◆ **PROBLEM STATEMENT**: Check each line of the data for "adds", then give the number of lines that have it, without any other words.

◆ **DATA**:
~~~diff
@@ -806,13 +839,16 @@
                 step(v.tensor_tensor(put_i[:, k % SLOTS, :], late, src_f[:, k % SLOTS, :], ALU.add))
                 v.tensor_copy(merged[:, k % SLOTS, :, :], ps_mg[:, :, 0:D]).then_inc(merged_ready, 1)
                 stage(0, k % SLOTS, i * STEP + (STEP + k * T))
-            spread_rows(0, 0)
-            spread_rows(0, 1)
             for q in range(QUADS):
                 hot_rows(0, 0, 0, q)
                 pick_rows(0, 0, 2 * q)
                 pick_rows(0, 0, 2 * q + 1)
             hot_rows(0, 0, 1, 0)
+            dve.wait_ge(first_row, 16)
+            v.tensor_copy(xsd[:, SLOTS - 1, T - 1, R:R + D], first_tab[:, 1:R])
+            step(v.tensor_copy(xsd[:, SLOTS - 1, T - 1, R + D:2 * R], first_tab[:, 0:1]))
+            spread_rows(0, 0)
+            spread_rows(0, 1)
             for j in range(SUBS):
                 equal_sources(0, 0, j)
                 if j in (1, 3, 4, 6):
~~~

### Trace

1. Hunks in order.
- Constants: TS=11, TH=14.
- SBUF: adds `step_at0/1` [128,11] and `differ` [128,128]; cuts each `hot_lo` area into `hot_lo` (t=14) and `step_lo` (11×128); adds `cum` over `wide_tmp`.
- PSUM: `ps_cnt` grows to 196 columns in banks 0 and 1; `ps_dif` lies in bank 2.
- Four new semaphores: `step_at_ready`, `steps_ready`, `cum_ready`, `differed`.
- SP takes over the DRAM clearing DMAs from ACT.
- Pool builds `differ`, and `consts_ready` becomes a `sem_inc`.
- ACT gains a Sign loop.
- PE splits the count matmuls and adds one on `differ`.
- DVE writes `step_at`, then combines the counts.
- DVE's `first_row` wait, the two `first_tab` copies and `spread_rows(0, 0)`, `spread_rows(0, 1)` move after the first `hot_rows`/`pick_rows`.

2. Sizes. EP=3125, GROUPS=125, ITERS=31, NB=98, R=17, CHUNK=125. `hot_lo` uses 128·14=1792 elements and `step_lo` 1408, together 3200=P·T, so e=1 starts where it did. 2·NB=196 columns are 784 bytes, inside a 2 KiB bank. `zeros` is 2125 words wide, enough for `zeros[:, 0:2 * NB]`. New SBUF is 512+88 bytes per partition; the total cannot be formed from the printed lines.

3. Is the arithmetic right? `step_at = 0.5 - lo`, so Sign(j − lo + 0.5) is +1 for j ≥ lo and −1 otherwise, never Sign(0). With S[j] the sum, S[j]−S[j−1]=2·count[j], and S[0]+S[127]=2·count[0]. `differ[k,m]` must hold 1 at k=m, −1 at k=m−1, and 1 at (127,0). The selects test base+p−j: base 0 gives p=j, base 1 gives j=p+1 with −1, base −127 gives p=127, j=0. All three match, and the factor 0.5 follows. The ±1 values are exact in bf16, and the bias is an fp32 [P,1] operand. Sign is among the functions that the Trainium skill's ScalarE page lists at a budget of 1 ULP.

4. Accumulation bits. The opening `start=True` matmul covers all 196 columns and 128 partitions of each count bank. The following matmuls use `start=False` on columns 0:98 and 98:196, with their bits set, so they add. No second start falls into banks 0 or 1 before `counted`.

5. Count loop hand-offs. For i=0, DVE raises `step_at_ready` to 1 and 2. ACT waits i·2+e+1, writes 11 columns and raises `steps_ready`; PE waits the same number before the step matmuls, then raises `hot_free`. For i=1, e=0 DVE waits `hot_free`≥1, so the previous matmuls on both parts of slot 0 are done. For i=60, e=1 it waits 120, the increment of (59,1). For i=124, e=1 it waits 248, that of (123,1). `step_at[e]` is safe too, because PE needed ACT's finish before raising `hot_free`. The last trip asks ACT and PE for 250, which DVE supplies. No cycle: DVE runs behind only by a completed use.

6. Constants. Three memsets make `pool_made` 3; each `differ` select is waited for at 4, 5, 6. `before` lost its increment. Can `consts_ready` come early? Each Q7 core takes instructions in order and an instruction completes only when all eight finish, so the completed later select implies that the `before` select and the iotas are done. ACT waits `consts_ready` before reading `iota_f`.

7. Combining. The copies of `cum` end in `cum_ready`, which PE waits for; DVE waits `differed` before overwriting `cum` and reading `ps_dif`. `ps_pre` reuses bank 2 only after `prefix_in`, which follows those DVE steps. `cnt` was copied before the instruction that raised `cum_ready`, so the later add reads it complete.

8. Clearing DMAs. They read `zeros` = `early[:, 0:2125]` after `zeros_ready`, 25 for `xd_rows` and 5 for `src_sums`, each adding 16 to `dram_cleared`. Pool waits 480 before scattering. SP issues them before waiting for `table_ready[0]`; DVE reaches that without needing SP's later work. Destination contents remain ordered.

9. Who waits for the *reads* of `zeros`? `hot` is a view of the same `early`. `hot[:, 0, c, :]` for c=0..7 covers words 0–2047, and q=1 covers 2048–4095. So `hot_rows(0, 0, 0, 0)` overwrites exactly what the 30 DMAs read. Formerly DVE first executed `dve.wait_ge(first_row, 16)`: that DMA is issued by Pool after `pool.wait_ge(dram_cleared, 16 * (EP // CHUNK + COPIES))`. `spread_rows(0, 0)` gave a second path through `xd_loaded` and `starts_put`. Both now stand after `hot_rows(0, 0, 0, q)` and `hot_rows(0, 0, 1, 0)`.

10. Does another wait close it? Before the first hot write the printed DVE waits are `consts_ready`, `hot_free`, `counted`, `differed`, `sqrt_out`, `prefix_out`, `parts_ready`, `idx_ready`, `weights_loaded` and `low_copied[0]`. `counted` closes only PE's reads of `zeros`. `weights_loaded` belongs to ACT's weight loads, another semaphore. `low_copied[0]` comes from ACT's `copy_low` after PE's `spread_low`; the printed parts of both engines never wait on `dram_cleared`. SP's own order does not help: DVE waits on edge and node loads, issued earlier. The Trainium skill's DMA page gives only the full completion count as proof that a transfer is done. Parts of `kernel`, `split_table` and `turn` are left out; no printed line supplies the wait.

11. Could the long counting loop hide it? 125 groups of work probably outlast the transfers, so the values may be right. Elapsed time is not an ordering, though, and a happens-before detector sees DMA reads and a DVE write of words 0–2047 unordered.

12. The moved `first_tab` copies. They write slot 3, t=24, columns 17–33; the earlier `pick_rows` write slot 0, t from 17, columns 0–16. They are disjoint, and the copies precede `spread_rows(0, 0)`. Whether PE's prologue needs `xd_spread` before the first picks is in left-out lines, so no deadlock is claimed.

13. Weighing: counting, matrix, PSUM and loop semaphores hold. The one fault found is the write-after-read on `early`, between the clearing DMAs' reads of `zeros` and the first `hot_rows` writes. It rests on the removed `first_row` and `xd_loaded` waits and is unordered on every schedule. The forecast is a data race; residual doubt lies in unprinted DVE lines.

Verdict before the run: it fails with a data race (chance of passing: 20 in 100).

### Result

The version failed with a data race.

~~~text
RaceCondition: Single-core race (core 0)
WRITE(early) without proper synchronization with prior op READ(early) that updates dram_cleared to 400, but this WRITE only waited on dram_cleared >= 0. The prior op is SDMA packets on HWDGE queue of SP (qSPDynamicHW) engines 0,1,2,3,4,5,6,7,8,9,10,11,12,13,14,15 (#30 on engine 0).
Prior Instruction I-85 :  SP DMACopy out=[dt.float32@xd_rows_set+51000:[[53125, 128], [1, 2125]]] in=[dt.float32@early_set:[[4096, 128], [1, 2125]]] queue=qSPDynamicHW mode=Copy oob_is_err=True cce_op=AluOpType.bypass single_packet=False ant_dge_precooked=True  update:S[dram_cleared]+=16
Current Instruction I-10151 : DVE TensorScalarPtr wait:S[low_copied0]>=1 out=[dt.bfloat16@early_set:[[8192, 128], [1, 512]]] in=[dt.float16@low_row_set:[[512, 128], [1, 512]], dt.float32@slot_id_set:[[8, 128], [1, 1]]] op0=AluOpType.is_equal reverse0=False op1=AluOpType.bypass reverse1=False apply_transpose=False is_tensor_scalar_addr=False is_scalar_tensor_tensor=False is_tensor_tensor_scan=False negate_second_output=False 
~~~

◆ **EXERCISE ANSWER**: 2